All told, Indian Ocean nations represent six of the 10 most vulnerable states worldwide-ranked by total population living in low-lying coastal settlements. A 2009 World Bank study examining the dangers to developing nations from potential storm-surge disasters concluded that five of the 10 countries with the greatest percentage of coastal population at risk, five of the 10 countries with the highest percentage of coastal GDP at risk, six of the 10 countries with the highest proportion of coastal urban areas, and 21 of the 50 most vulnerable major cities at risk lie on the Indian Ocean. The Intergovernmental Panel on Climate Change estimates that, even under the most conservative scenarios, the annual number of coastal flood victims will soar from 13 to 94 million by 2100, with almost 80 percent of this increase occurring along the Indian Ocean from Pakistan to Thailand and Indonesia. One meter of sea-level rise would inundate 5,800 km2 of Indian territory and submerge 14 percent of the land area of Bahrain. Climate pressures especially endanger small or low-lying islands like the Maldives, Mauritius, and Seychelles. Major infrastructure in these countries-roads, airports, seaports, towns-is situated almost exclusively along the coasts. With little space to retreat from rising seas, citizens might be forced to abandon certain islands, or even evacuate their territory altogether. (In the Maldives, one meter of sea-level rise, added to the ocean’s highest astronomical tide, would flood out the entire capital city of Malé). Such population displacements would prompt multiple tangled questions for the countries of origin – including issues of sovereignty and control of EEZs – for the destination countries, and for the migrants themselves.

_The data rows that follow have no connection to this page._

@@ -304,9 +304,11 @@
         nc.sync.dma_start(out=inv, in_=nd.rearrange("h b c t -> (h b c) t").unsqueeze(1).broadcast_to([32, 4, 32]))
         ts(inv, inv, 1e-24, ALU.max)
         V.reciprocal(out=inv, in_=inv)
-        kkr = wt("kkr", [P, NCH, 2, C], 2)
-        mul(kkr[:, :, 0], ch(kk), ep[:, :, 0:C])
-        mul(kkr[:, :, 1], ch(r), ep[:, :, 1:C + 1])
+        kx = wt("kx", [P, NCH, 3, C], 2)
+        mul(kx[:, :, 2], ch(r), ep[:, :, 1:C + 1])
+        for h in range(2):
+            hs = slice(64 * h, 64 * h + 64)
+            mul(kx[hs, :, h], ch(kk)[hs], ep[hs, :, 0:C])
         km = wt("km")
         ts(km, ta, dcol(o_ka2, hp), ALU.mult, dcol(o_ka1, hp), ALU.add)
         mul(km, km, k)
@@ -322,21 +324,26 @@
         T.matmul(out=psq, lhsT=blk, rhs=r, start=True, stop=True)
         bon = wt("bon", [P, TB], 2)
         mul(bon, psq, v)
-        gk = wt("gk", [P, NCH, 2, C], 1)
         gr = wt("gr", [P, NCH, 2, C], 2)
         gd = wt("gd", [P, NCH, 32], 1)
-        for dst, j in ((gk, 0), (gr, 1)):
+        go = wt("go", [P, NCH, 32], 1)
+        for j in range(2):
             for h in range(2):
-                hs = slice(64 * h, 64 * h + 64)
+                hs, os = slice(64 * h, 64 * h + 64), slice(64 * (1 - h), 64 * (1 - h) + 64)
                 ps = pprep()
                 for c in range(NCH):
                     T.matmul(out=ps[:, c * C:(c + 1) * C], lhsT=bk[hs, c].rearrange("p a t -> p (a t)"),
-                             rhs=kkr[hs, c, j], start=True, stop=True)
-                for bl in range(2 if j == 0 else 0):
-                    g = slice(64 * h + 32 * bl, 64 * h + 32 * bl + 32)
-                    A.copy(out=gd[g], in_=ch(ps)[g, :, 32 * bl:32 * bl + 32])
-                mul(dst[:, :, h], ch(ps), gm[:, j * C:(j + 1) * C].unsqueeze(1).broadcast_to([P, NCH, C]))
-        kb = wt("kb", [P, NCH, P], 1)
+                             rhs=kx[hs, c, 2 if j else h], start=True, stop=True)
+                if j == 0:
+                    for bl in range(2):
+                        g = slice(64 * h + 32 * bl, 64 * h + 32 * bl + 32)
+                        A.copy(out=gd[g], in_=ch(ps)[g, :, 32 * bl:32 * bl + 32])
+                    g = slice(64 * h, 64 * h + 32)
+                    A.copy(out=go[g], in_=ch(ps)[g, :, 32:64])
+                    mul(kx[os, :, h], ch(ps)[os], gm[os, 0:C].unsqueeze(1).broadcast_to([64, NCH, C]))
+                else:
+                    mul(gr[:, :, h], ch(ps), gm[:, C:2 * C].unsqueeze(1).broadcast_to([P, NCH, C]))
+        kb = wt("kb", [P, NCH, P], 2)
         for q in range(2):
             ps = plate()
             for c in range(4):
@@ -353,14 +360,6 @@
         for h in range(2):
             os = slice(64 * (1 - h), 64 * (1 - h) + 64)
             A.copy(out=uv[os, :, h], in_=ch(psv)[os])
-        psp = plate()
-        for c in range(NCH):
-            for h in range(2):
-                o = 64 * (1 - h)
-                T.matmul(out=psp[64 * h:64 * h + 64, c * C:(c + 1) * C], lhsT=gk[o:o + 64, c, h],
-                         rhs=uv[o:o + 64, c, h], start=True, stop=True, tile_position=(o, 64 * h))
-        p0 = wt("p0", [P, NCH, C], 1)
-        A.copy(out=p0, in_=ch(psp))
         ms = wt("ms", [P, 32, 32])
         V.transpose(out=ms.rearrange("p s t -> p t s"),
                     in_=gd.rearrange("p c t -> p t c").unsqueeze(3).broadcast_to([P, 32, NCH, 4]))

Human exposure to such hazards will almost certainly increase with ongoing coastal development. According to detailed analyses undertaken for the UK government, the global population living in low-elevation coastal zones could grow from 625 million in 2000 to 1 to 1.4 billion in 2060. Yet policymakers frequently lack the financial, institutional, and information resources necessary to devise and deploy effective national response strategies, much less targeted local measures. Worldwide, financing climate change adaptation measures in coastal zones could require additional annual investment flows of $10 to 30 billion per year by 2030.

All the nations of the Indian Ocean rim will have to take action to address a growing host of coastal and marine environmental challenges. Yet though the individual countries of the region struggle with many of the same issues, they lack a common policy framework for addressing their shared problems in integrated fashion. Around the Indian Ocean, littoral states belong to a patchwork of regional political and economic organizations, from the East African Community and the South Asian Association for Regional Cooperation to the Association of Southeast Asian Nations and the Indian Ocean Rim Association for Regional Cooperation, which differ considerably in their mandates and engagement with environmental issues, none of them encompassing all of the region’s coastal countries. Those entities specifically devoted to environmental matters, such as UNEP’s Regional Seas programs and the Indian Ocean’s various fisheries commissions, similarly diverge in their geographical coverage, and topical capacities and competencies.

The region has little need and less appetite for erecting new international institutions on top of the existing ones. Rather, the Indian Ocean nations must sustain and strengthen the architecture already in place; ensure the resources and will to implement, enforce, and build on their existing commitments; and devise mechanisms to share lessons and coordinate activities between organizations and actors around the region to further their common goals.